The altogether more Celtic-sounding Frank Leahy succeeded him. And Leahy in his turn became a coaching great, further embellishing Notre Dame’s fame. In fact, his winning percentage is the second greatest in the history of college football’s top division. Only Rockne’s was better.

Apart from his win statistics, the Norwegian is remembered for the “25 commandments” with which he enjoined players to conduct themselves, off the pitch and on. The first commandment stressed the preeminence of education. Others urged “morals”, “loyalty”, and “self-sacrifice”. And Commandment 22 advised players how to be a “hard but good loser”.

But this last one was not much needed back then. In his 13 years as coach, Irish won 105 games and lost only 12. They went unbeaten in five seasons and won six national championships, including his last year in charge, when their win-loss record was a perfect 10-0.
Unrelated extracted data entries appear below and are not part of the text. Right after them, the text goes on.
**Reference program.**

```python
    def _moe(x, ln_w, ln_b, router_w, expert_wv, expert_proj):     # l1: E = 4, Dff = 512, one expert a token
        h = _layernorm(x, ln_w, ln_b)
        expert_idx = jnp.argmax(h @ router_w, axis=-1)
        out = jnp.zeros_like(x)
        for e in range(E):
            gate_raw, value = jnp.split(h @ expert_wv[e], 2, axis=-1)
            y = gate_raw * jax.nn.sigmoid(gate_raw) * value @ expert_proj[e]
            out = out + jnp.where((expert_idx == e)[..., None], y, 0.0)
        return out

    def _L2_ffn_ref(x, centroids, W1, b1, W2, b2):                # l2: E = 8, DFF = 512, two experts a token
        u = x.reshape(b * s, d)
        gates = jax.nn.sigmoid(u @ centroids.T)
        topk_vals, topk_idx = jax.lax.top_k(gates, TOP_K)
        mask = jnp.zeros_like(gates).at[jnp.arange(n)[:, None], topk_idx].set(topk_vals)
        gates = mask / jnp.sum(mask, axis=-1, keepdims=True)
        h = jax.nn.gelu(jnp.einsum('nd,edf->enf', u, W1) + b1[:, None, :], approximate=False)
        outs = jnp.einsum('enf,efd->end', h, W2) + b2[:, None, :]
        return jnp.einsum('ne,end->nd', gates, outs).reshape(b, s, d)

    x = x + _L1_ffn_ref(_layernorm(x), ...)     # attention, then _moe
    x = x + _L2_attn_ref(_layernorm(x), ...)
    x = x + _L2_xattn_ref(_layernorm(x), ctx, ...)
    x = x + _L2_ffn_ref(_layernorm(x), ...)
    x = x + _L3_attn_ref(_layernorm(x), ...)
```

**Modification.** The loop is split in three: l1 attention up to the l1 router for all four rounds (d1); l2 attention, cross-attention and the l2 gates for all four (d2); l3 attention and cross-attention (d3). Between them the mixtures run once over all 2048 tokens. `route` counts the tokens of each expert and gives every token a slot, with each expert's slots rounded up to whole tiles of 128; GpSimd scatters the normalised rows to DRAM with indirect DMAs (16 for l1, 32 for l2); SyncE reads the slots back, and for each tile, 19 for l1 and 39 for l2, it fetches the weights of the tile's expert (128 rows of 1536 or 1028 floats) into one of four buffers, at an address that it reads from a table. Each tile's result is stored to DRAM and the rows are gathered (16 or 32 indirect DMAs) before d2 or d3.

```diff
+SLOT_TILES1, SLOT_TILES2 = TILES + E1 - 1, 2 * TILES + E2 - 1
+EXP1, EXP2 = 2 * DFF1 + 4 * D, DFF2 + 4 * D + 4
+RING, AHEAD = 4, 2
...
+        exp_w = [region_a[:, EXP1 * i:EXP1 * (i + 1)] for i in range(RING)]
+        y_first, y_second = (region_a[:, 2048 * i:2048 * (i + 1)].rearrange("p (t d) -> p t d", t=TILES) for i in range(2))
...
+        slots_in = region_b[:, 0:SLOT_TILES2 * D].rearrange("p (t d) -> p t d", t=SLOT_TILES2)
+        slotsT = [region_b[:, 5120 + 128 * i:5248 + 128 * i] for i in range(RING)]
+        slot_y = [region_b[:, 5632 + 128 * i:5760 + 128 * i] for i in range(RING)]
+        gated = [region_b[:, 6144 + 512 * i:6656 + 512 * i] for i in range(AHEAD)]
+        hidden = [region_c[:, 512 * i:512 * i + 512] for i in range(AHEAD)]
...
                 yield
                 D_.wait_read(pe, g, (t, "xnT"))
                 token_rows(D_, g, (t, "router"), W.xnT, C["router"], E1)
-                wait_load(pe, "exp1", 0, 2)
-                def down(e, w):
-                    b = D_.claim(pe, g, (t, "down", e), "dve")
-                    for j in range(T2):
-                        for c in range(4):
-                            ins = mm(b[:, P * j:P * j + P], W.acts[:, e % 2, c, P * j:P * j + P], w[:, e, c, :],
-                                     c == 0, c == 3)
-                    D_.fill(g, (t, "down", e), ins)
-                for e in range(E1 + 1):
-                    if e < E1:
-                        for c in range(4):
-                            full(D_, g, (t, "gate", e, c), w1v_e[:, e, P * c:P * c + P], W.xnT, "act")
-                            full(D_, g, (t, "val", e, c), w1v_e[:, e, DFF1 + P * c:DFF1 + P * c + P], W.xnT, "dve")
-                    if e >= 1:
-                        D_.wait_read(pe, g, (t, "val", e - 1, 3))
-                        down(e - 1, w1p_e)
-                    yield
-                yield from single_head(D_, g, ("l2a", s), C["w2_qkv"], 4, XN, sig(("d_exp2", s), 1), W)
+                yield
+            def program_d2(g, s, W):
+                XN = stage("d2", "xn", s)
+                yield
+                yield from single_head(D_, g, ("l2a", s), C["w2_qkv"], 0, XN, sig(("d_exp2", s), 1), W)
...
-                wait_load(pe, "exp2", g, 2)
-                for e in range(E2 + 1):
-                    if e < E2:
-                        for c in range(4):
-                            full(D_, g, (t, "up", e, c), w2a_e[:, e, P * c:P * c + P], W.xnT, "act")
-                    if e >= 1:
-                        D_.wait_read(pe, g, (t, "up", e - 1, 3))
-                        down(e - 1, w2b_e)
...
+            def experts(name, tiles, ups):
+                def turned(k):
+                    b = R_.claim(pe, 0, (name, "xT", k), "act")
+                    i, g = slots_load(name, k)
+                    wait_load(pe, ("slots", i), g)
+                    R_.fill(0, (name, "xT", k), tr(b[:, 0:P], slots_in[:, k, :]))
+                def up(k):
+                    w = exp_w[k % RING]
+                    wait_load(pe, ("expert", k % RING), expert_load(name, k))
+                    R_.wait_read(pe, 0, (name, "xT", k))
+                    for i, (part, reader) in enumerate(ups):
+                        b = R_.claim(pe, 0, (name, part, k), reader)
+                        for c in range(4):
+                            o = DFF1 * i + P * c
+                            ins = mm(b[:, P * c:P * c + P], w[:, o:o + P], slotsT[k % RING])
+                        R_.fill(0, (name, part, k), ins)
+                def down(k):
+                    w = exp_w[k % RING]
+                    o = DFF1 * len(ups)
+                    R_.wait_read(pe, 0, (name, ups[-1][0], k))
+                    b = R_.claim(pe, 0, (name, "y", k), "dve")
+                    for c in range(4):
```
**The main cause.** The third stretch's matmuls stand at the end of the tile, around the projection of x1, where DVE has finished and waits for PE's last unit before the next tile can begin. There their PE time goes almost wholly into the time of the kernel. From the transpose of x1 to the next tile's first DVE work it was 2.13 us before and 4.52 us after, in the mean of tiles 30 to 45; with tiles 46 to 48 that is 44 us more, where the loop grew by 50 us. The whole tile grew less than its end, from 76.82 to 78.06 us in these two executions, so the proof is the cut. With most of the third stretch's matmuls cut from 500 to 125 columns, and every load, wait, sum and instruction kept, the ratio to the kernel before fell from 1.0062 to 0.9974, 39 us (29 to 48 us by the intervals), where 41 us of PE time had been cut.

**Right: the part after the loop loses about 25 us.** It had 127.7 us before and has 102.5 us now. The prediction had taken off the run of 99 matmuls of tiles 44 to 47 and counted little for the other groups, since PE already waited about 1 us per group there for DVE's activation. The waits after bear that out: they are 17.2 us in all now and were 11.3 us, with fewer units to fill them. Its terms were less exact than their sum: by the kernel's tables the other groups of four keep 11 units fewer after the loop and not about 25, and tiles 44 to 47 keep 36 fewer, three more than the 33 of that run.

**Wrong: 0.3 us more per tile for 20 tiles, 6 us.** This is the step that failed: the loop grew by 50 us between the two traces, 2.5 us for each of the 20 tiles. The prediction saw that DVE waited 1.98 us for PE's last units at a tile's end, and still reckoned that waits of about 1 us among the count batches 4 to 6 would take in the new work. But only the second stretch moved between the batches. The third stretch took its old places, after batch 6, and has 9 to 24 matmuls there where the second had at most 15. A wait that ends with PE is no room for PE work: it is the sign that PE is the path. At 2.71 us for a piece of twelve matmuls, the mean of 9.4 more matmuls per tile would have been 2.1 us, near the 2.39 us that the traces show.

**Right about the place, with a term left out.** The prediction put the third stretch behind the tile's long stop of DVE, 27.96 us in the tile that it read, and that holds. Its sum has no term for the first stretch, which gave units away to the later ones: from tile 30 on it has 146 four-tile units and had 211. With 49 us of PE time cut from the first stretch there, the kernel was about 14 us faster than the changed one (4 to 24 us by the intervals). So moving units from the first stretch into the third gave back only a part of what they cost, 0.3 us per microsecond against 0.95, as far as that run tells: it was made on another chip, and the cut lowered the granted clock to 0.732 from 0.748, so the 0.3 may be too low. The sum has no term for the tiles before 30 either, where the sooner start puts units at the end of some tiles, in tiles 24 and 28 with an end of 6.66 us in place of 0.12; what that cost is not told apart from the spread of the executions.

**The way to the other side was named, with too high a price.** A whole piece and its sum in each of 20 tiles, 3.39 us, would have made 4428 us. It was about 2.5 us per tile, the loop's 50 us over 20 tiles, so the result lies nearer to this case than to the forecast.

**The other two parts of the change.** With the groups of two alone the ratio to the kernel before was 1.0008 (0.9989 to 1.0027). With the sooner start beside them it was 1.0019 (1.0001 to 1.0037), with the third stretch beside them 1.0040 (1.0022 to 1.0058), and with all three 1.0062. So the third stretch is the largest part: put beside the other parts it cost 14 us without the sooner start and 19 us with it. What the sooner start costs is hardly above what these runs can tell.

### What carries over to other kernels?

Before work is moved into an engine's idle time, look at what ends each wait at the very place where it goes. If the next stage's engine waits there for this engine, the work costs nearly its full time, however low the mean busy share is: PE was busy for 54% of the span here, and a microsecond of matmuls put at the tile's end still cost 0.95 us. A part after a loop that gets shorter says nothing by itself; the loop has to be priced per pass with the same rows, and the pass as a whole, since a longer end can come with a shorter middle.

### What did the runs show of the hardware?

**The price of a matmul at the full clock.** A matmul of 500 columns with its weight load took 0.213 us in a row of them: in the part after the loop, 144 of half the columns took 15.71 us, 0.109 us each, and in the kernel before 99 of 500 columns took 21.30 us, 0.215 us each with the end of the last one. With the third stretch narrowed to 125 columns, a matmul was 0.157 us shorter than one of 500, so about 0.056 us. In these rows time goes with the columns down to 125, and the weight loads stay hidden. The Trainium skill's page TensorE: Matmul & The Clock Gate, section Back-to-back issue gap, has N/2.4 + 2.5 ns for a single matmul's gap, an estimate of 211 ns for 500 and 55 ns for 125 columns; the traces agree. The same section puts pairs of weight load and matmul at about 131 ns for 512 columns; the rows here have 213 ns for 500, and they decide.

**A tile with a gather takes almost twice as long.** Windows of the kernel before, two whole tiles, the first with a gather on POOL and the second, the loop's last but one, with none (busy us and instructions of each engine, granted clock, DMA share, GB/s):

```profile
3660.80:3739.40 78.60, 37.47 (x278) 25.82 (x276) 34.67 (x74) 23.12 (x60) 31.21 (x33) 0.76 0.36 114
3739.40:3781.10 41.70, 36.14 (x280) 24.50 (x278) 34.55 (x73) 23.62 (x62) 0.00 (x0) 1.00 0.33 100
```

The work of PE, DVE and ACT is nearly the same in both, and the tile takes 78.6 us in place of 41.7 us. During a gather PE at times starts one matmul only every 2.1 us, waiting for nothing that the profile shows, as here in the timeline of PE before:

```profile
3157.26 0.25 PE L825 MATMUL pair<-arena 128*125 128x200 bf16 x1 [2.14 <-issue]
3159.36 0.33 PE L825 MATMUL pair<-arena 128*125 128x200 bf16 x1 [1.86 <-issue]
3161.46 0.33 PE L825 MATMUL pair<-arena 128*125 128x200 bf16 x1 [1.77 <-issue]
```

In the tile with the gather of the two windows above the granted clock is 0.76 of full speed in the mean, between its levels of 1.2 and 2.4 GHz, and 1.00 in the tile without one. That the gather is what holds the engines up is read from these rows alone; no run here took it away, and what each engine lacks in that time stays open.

Rockne’s innovations were not confined to training and tactics. Knowing the importance of speed in the game, and drawing on his anatomical studies, he even designed his own equipment for players, reducing bulk and weight without sacrificing protection. He also pioneered the use of a silk and satin team strip, to minimise wind resistance.

But his tactical acumen did revolutionise the sport, most famously through the forward pass. Strange as it seems now, when the long-distance throw by the quarter-back is the game’s trademark move, American football used to have the same attitude to forward passes as its parent, rugby, still has today.

Even though a 1906 law change made it permissible, the forward pass was still underused until 1913 when Rockne and his colleagues identified it as a way in which a small team could beat a bigger one. Spending the holidays as lifeguards on a Lake Erie beach, he and his quarter-back prepared for what was to be their last playing season by practising the move obsessively. Puzzled onlookers “probably thought we were crazy,” he later joked.

Rockne’s renown among the Fighting Irish is only rivalled by one of the players he coached, George “The Gipper” Gipp, who also died too soon. In fact, Gipp was only 25 when pneumonia killed him. And one of the key events of Rockne’s life was to be on the receiving end of the young man’s death-bed speech.

As he remembered it, it went like this: “Sometime, Rock, when the team is up against it, when things are going wrong and the breaks are beating the boys – tell them to go in there with all they’ve got and win just one for the Gipper. I don’t know where I’ll be then, Rock. But I’ll know about it, and I’ll be happy.”

Rockne did indeed tell them, in 1928, before they went out and beat the hitherto undefeated Army team. In time the words became immortalised in a Hollywood biopic. Having been born Norwegian and spent his life being called Irish, the great coach was posthumously elevated, in the film’s title, to “Knute Rockne, All American”.

But it must have been the demands of Hibernian imperialism that ensured the job of playing him went to Pat O’Brien. Nor was the role of George Gipp allowed to escape the diaspora. It went to a then little-known actor called Ronald Reagan, who thereby earned a nickname that stayed for life.

So identified was he with the part that almost 50 years later, as he neared the end of two terms as president, he urged his would-be successor, George Bush Snr, to “win one for the Gipper”.